DMS‑S1:アマチュア無線専用「全部入り」AIオーディオシステム
「ノイズキャンセリング・ヘッドフォンはあるのに、なぜノイズキャンセリング・マイクはないのか?」
この素朴な疑問が、すべての始まりでした。20年来の夢、それは「騒音まみれのシャックからでも、スタジオのような静寂と高音質でQRVすること」。
しかし、市販品には満足できるものがありませんでした。
「無いなら、創るしかない」
最新のRaspberry Pi 5とAI技術(深層学習)、そして高機能オーディオエンジンを融合。
それが、JA1BBPが企画・製作した自作PCシステム、DMS-S1です。
DMS-S1のここが凄い
- 全部入り: イコライザ、コンプ、エキサイタ、リバーブ…必要なエフェクトをこれ1台に集約。
- AIノイズ除去: AIノイズキャンセリング機能が、空電や生活騒音を劇的にカット。

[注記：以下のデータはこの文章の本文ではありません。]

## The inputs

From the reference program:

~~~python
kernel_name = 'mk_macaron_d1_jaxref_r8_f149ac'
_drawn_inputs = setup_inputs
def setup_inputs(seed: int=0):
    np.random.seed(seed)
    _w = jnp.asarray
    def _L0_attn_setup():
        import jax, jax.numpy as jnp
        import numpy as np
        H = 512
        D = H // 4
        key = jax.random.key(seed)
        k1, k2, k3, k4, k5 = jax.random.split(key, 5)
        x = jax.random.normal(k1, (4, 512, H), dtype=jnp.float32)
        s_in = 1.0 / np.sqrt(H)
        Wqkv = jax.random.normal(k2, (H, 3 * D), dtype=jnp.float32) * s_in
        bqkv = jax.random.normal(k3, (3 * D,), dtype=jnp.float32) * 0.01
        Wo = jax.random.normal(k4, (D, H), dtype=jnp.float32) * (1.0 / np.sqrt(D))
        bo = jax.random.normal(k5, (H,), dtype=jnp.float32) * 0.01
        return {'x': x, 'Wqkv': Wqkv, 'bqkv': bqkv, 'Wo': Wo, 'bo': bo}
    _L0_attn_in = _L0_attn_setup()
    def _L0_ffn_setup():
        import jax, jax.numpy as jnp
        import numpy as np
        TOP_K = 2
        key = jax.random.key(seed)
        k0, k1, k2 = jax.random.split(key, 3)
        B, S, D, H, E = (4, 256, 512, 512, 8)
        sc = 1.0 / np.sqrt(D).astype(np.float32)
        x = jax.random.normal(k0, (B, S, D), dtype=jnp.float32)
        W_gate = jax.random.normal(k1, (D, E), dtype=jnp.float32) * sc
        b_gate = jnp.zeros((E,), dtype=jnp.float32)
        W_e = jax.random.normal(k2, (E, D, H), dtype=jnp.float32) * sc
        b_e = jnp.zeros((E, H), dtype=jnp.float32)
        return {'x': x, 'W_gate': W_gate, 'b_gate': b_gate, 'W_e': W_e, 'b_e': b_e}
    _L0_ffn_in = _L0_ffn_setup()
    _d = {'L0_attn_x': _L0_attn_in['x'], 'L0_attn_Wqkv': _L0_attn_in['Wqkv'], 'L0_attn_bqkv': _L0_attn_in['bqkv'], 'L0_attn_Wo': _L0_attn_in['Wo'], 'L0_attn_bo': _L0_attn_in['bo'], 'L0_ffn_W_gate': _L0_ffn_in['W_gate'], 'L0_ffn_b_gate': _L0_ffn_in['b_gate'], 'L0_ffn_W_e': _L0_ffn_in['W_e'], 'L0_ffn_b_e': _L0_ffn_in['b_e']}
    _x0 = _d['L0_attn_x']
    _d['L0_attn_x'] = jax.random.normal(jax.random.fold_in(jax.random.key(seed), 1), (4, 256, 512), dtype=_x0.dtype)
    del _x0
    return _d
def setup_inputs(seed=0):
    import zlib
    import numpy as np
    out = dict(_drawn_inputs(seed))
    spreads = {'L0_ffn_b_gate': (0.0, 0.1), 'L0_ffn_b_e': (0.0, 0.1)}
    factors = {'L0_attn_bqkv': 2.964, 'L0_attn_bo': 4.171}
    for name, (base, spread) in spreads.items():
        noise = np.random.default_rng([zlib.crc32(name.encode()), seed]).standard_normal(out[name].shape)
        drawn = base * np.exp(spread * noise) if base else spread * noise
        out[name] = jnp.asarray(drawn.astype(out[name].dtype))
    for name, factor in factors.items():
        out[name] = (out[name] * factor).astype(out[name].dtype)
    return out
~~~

- コンパクト: デスクの特等席を占領しません。ヘッドレス運用(モニタ無し)も可能。
- GUI & プリセット: 画面で見て直感操作。無線用に調整済みのプリセットですぐに使えます。
【受信編】 AIが拓くクリアーな世界(Listen!)
DMS-S1の真価は、送信だけではありません。受信ラインに接続することで、かつてないS/N改善を実現します。
無線機内蔵のNBや、DNRでは消せなかったノイズを、AIが「音声ではない」と認識して除去してくれます。

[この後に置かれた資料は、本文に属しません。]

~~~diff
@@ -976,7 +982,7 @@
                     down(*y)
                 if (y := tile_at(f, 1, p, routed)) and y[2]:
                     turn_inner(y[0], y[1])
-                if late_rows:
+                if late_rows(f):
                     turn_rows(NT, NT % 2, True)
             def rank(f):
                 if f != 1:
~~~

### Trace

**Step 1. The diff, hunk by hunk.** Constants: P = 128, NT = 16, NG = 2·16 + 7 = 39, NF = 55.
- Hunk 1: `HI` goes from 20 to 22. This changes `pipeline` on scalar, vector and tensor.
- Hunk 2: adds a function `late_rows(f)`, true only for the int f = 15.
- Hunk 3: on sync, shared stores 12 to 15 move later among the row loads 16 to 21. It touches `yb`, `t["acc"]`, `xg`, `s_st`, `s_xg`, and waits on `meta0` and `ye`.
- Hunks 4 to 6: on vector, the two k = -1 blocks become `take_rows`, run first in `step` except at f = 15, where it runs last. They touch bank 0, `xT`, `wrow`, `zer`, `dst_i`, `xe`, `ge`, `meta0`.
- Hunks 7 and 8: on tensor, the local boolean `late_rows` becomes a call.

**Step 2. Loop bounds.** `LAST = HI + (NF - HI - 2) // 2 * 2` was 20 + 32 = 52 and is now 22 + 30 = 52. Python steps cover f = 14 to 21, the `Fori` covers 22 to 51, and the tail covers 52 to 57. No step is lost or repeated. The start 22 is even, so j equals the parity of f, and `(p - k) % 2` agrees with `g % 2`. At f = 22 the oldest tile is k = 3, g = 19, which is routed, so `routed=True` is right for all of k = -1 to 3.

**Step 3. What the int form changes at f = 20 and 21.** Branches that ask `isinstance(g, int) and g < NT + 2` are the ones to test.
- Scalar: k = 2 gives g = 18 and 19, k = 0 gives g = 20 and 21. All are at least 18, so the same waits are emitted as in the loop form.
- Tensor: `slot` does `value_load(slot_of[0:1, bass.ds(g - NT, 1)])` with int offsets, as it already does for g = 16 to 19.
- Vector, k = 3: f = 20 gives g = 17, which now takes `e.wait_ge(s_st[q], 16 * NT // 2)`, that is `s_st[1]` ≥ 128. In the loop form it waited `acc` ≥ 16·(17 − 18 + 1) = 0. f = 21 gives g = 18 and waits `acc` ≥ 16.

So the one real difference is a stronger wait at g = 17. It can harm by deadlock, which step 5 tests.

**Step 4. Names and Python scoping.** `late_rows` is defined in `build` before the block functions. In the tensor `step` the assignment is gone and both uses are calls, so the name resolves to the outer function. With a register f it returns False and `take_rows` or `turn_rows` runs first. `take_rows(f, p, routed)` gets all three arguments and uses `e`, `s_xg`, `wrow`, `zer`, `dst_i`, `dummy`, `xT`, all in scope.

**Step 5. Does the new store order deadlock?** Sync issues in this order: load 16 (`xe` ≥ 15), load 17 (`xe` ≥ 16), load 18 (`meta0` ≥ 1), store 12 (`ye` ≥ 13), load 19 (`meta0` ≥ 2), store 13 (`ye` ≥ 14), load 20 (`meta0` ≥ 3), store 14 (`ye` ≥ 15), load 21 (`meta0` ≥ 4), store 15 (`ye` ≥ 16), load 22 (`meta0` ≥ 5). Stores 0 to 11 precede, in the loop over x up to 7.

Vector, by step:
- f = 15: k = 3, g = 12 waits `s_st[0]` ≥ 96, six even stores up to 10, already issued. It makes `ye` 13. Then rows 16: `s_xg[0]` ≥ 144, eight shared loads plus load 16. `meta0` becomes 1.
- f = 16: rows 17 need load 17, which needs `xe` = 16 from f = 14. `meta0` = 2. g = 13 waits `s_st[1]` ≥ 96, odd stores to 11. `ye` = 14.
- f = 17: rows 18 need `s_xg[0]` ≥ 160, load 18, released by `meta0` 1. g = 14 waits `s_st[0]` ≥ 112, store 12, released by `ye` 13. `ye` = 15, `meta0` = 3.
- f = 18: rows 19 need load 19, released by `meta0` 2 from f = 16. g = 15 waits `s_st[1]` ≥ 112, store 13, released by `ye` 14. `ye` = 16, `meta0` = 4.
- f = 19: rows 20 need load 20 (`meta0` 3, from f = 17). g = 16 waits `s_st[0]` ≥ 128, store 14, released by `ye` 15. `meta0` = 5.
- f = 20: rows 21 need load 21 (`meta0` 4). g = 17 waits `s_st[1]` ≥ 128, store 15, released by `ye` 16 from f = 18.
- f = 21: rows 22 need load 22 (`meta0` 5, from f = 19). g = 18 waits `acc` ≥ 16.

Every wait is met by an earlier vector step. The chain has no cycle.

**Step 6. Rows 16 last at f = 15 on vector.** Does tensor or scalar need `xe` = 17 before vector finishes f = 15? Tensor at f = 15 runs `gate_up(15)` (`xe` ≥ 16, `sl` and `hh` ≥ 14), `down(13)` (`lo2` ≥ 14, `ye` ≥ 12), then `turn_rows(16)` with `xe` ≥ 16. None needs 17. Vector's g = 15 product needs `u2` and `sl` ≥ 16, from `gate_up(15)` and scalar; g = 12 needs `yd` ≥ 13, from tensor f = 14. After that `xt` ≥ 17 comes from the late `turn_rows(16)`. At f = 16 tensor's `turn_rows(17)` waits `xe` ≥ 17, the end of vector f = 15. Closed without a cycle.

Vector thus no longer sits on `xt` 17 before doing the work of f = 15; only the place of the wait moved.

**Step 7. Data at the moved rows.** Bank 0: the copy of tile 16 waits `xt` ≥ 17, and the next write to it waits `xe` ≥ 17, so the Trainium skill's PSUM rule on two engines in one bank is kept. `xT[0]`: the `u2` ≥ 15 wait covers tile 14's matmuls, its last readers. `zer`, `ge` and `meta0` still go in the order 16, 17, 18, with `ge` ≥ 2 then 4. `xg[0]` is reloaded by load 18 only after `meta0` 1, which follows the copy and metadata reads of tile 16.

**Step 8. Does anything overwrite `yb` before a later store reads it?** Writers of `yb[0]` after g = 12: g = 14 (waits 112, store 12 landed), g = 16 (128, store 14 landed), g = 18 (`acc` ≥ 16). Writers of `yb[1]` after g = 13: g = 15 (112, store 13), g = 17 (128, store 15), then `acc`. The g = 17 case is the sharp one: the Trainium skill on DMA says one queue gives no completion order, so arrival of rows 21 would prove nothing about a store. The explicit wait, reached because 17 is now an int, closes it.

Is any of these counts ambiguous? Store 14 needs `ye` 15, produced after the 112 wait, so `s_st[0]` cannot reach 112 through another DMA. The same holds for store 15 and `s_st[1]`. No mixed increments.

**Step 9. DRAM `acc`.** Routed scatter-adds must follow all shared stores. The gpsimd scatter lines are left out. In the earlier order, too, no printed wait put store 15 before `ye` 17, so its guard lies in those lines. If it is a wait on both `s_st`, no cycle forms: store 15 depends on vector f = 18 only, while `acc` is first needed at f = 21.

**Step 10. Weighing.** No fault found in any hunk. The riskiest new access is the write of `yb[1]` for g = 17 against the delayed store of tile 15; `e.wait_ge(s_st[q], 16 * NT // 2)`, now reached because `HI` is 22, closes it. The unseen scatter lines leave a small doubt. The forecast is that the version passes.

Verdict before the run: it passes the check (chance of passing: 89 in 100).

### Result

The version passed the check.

【送信編】 理想の音をデザインする(Create!)
DMS-S1は、あなたの音声を「レコーディングスタジオ」並にグレードアップします。
マイクからの入力を、エフェクトチェーンで磨き上げ、無線機へ送り込みます。
理想の音をデザインする
ノーマル音声から、DMS-S1のエフェクトを通した音、そして実際に受信された際の音の聞こえ方まで。
System Spec:こだわり抜いたハードウェア構成
ソフトウェア処理の遅延を極限まで減らすため、最新のRaspberry Pi 5を採用。
さらにSDカードのボトルネックを解消するため、NVMe SSDへ換装し、システム全体のレスポンスと信頼性を高めています。
| Base Hardware | Raspberry Pi 5 (Memory 4GB) |
|---|---|
| Storage | NVMe SSD 256GB (PCIe Gen3接続) |
| Cooling | 純正アクティブクーラー (常用50℃台) |
| Audio Out | HDMI-DAC (低遅延・高音質) |
| Audio In | AV-CUMP3 (USBアナログI/F) |
| OS / Software | Custom Real-time OS / EasyEffects |
DMS-S1関連資料&お問い合わせ
クリックするとPDFが新しいタブで開きます。(将来:最大6件まで追加予定)
リボンマイク(DRM-02)開発 プロジェクト
リボンマイクを「自作」したプロジェットです。モーター部だけでなくトランスまで新規に開発しました。これも「無いなら、創るしかない」精神でやりました。リボンマイク用トランス(TRM-1)の開発
「リボンマイクの真価を引き出す、究極のトランスへの挑戦」
市販のトランスでは得られない、太く暖かい、そしてクリアな音色を求めて。コア材の選定から巻き数、インピーダンスのマッチングまで、試行錯誤を繰り返しトランスを完成させました。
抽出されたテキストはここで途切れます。